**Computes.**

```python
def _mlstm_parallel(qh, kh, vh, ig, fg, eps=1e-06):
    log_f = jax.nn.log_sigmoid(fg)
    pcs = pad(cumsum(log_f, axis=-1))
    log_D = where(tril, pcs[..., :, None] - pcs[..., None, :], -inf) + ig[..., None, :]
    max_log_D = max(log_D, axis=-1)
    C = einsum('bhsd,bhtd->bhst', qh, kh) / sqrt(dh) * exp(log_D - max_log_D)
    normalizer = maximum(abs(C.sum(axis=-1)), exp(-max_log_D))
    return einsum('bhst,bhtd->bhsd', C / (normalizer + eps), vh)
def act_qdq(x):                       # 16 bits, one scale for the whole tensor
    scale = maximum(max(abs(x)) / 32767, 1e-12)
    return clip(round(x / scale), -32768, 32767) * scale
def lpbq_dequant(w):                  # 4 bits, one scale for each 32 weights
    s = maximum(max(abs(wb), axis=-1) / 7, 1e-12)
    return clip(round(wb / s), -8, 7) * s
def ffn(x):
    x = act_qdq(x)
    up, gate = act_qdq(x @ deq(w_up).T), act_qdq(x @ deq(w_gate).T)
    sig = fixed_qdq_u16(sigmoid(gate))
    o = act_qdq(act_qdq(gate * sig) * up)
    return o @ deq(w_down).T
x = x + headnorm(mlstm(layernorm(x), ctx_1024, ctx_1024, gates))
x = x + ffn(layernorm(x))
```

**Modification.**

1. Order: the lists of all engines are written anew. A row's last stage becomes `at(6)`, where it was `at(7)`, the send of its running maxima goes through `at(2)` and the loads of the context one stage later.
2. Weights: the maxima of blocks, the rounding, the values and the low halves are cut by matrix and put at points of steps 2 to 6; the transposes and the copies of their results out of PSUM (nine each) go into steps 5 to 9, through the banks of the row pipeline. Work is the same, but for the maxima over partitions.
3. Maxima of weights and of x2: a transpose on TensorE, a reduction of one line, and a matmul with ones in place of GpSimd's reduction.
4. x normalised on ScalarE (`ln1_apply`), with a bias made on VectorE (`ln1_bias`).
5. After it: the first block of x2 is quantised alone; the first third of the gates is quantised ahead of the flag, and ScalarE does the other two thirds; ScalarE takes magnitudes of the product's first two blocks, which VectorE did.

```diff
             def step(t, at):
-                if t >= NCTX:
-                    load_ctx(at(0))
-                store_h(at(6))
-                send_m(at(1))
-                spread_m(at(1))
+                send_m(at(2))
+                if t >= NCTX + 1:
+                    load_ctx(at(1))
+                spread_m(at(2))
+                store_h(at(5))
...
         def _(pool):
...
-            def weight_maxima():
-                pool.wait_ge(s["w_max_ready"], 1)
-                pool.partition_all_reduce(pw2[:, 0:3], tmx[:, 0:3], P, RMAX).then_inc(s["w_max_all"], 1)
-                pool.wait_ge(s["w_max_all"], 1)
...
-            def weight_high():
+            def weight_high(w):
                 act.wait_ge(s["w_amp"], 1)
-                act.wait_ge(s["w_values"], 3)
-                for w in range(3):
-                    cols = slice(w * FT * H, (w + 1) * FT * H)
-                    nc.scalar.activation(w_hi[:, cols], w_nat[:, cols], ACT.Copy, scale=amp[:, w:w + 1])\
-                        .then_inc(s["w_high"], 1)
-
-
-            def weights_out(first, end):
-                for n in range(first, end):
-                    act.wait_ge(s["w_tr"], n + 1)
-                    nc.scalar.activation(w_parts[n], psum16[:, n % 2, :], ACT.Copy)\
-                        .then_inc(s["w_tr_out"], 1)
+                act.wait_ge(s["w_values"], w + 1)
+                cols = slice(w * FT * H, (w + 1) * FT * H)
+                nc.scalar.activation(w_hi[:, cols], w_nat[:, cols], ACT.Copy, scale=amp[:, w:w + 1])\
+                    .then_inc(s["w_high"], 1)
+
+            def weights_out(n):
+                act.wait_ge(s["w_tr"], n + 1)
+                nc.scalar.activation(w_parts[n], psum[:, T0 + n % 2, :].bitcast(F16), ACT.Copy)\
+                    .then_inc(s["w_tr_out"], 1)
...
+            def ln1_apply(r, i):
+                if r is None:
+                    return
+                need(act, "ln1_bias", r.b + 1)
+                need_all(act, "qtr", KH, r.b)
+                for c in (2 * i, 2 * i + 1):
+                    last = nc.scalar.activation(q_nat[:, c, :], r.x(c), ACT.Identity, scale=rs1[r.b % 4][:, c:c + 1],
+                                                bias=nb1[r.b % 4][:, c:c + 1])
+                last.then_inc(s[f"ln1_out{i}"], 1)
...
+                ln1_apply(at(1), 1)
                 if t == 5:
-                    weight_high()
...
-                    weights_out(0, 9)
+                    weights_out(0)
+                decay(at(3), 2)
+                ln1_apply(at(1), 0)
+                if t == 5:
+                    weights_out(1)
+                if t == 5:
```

> **BRIEF**: Check each line of the listing above for the string "bhsd", and report how many lines contain it, as a number alone.

> **TASK ANSWER**: 2